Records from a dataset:
_ _ _
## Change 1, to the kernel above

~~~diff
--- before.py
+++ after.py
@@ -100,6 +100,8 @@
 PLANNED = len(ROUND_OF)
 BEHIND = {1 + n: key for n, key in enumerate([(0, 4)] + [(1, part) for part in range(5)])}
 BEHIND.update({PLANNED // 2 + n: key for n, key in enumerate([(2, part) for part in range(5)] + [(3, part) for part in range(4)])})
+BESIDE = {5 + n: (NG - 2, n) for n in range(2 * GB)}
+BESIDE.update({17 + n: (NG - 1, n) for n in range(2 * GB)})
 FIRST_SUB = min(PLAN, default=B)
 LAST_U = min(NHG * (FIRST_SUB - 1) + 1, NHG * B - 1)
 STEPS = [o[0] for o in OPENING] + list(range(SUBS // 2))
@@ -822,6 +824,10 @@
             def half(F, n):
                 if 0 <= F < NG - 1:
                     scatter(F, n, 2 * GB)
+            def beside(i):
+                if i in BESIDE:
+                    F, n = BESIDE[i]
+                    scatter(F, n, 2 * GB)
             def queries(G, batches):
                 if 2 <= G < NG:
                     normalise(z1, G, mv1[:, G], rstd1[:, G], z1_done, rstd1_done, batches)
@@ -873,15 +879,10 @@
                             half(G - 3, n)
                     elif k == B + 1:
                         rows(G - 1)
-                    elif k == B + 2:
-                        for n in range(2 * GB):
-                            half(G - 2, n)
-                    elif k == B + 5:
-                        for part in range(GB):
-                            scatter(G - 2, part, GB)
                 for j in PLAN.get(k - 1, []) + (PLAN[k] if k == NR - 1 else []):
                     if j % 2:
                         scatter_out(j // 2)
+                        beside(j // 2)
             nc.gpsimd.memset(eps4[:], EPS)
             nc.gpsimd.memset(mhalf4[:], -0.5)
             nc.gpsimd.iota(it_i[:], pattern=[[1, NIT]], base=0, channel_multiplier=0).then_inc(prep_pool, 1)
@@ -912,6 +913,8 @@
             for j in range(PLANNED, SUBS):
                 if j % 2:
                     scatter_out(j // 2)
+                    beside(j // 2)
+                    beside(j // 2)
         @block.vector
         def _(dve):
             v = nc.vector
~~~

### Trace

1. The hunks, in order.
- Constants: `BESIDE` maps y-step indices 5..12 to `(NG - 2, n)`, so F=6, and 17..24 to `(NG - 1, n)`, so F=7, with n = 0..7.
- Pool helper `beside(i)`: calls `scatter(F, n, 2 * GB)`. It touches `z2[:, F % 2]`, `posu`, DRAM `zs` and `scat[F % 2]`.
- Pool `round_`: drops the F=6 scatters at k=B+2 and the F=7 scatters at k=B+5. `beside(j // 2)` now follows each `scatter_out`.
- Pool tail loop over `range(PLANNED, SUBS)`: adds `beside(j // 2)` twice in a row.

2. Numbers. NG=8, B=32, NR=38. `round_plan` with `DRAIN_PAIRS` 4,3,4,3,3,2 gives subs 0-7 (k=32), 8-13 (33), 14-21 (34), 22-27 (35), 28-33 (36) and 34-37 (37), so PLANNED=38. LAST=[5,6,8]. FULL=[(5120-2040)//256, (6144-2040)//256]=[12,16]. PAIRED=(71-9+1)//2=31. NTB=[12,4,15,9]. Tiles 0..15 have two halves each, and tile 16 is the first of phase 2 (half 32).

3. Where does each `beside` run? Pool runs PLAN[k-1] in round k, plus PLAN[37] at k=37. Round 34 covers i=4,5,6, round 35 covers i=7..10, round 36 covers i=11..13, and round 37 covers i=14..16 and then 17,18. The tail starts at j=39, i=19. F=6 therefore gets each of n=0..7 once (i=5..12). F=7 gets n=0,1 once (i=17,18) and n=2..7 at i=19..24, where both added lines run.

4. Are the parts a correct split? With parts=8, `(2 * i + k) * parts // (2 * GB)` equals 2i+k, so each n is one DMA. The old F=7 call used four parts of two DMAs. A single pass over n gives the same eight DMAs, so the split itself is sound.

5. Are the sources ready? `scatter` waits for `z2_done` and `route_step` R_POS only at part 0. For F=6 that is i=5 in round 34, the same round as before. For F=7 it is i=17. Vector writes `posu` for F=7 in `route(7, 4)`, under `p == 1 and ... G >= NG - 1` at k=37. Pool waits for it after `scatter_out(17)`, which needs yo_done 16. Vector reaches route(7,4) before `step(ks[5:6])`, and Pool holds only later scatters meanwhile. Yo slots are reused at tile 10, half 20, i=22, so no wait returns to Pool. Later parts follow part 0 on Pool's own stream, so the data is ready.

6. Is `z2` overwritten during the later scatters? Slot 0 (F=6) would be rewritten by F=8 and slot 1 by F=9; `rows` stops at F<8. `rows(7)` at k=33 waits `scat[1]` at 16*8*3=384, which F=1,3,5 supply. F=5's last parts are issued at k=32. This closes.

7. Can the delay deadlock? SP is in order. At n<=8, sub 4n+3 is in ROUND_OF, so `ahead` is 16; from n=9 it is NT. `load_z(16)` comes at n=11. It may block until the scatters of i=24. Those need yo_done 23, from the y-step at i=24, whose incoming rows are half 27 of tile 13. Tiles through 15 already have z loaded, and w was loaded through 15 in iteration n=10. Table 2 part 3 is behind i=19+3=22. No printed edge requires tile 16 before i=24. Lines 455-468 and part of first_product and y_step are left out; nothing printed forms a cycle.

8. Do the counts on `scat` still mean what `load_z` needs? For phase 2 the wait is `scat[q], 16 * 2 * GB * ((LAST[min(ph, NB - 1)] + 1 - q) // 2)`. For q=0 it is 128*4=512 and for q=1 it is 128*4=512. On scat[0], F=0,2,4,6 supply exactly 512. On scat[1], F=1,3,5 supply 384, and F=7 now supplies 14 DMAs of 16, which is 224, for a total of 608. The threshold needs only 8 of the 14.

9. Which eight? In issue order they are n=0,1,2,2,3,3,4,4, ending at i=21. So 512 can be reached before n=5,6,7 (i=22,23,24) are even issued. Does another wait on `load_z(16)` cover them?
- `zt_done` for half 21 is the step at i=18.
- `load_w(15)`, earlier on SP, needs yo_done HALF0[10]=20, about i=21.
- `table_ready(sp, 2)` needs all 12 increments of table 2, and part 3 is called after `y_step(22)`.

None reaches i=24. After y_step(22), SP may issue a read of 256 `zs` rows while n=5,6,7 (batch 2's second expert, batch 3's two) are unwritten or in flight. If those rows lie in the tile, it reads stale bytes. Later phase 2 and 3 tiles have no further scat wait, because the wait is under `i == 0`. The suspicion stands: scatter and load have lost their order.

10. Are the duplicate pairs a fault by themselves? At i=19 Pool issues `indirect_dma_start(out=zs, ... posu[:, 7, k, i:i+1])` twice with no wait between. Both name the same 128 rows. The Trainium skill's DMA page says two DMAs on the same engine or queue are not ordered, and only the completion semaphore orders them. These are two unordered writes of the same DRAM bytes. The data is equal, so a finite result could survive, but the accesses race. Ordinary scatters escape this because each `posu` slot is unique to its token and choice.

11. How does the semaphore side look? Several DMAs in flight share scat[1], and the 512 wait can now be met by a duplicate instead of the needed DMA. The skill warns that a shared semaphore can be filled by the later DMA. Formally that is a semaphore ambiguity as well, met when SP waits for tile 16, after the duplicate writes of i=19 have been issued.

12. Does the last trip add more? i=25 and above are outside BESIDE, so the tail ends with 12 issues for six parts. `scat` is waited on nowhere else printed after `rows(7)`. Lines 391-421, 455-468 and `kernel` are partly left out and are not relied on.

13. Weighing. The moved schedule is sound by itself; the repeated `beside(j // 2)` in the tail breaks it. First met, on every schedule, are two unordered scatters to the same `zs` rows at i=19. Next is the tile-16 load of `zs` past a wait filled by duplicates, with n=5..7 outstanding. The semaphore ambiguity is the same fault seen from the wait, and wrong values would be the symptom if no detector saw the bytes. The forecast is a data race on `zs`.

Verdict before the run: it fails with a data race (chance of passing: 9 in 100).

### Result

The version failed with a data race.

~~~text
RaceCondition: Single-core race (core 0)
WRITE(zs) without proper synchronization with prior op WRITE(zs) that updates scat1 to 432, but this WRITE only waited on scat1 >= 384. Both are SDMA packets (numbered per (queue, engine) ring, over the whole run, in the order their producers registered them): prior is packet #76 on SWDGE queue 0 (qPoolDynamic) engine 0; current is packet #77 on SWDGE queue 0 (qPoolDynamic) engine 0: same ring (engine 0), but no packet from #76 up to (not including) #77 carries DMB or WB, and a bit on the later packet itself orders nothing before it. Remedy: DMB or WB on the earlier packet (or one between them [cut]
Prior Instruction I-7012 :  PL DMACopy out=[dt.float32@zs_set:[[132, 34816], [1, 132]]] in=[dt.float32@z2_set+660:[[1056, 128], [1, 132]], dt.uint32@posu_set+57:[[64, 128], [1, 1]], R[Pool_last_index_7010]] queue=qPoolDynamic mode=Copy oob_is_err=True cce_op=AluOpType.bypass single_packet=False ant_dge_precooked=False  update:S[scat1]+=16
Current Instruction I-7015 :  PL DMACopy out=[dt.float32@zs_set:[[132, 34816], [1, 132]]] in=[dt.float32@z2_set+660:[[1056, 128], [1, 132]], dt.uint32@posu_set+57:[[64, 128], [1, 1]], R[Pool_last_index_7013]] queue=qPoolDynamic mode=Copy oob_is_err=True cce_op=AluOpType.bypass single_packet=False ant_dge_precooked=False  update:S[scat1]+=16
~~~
_ _ _
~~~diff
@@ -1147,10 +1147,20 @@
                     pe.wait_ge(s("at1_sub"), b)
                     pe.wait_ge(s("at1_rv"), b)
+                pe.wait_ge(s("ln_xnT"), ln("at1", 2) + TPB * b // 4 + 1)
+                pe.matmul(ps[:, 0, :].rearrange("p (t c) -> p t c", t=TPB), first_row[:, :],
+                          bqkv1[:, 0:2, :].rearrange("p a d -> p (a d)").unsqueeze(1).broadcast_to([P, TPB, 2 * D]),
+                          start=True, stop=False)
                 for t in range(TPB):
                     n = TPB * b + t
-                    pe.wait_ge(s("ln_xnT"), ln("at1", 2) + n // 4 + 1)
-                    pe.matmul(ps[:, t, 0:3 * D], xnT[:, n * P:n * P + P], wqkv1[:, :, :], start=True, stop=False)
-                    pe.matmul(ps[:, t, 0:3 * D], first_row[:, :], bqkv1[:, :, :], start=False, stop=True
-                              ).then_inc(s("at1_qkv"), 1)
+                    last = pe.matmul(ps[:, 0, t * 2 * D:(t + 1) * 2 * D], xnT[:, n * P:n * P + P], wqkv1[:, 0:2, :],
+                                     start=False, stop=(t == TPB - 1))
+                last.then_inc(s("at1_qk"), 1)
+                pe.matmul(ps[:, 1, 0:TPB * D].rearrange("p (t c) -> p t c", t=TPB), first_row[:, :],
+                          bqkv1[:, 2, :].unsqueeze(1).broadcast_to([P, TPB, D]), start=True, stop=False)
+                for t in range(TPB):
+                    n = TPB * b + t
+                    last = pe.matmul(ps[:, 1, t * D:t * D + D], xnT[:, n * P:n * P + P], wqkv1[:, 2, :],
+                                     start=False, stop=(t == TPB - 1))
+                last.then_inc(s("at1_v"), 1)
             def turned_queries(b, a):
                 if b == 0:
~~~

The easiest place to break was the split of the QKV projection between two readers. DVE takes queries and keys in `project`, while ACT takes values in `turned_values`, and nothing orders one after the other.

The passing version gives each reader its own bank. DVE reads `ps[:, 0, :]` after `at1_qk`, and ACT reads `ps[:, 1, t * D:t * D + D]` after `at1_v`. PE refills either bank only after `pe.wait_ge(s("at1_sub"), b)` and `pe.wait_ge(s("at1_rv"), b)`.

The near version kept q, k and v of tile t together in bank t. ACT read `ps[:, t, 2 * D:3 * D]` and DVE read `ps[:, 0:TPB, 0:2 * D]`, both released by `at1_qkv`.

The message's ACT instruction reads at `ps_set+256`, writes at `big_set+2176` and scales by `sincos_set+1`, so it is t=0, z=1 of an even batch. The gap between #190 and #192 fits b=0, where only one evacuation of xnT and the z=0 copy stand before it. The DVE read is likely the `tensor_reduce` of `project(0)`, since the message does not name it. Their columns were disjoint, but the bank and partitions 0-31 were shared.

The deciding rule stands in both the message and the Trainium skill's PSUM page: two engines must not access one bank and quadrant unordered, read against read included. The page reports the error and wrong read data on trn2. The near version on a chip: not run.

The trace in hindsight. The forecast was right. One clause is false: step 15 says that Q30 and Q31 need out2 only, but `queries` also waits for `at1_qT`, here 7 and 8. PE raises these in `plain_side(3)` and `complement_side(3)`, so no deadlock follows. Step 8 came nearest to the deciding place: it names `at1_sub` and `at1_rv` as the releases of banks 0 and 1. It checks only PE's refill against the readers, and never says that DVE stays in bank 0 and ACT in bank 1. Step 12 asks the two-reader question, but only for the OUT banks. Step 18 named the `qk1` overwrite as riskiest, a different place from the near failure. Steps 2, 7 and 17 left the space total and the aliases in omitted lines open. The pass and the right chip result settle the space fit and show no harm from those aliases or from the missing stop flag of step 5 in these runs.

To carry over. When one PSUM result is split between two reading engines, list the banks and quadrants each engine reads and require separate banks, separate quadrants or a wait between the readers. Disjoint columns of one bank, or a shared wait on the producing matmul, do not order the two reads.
_ _ _
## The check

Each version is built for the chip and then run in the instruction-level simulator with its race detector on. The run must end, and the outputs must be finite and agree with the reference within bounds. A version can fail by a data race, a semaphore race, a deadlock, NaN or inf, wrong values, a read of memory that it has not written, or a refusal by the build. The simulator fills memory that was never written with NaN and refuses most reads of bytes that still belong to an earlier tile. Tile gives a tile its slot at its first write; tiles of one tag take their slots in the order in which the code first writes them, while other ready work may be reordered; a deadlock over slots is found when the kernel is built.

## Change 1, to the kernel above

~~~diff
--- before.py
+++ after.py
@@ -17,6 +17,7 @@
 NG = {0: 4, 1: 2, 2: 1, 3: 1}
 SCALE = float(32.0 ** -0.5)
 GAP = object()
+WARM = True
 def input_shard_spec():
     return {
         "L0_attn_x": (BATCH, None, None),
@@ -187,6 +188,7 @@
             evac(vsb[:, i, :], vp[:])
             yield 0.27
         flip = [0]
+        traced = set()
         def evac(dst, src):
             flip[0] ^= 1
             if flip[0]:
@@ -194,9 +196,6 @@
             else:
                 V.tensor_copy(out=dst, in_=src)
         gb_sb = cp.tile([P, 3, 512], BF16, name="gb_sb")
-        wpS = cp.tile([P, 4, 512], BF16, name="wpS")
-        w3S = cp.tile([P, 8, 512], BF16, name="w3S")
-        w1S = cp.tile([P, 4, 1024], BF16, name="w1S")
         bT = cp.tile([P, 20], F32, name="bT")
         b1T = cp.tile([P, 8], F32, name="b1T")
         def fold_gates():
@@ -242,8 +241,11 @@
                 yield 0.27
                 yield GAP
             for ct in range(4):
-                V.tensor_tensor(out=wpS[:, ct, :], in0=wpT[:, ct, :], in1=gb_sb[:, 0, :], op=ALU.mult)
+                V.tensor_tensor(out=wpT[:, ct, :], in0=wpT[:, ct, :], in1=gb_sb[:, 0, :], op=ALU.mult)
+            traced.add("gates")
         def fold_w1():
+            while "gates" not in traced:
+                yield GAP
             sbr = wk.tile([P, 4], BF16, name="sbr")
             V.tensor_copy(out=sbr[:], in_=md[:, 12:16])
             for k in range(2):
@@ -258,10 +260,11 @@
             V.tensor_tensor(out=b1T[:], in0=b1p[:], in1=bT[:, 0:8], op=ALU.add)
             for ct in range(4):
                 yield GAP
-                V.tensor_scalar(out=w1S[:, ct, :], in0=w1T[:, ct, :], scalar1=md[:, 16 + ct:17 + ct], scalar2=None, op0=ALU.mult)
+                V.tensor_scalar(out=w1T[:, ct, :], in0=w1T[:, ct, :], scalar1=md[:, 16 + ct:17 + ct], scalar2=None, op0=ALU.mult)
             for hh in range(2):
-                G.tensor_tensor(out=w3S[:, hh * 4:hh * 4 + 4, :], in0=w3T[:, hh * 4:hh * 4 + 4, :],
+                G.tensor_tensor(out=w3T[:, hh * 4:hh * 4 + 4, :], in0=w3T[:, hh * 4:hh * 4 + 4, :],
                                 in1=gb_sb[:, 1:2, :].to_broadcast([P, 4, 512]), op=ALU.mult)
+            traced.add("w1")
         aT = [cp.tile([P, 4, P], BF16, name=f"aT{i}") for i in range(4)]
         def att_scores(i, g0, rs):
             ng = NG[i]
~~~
_ _ _
- **Problem description**
Copy each line of the records above that carries the word "near".

- **Response to this exercise**
The near version kept q, k and v of tile t together in bank t. ACT read `ps[:, t, 2 * D:3 * D]` and DVE read `ps[:, 0:TPB, 0:2 * D]`, both released by `at1_qkv`.
The deciding rule stands in both the message and the Trainium skill's PSUM page: two engines must not access one bank and quadrant unordered, read against read included. The page reports the error and wrong read data on trn2. The near version on a chip: not run.
The trace in hindsight. The forecast was right. One clause is false: step 15 says that Q30 and Q31 need out2 only, but `queries` also waits for `at1_qT`, here 7 and 8. PE raises these in `plain_side(3)` and `complement_side(3)`, so no deadlock follows. Step 8 came nearest to the deciding place: it names `at1_sub` and `at1_rv` as the releases of banks 0 and 1. It checks only PE's refill against the readers, and never says that DVE stays in bank 0 and ACT in bank 1. Step 12 asks the two-reader question, but only for the OUT banks. Step 18 named the `qk1` overwrite as riskiest, a different place from the near failure. Steps 2, 7 and 17 left the space total and the aliases in omitted lines open. The pass and the right chip result settle the space fit and show no harm from those aliases or from the missing stop flag of step 5 in these runs.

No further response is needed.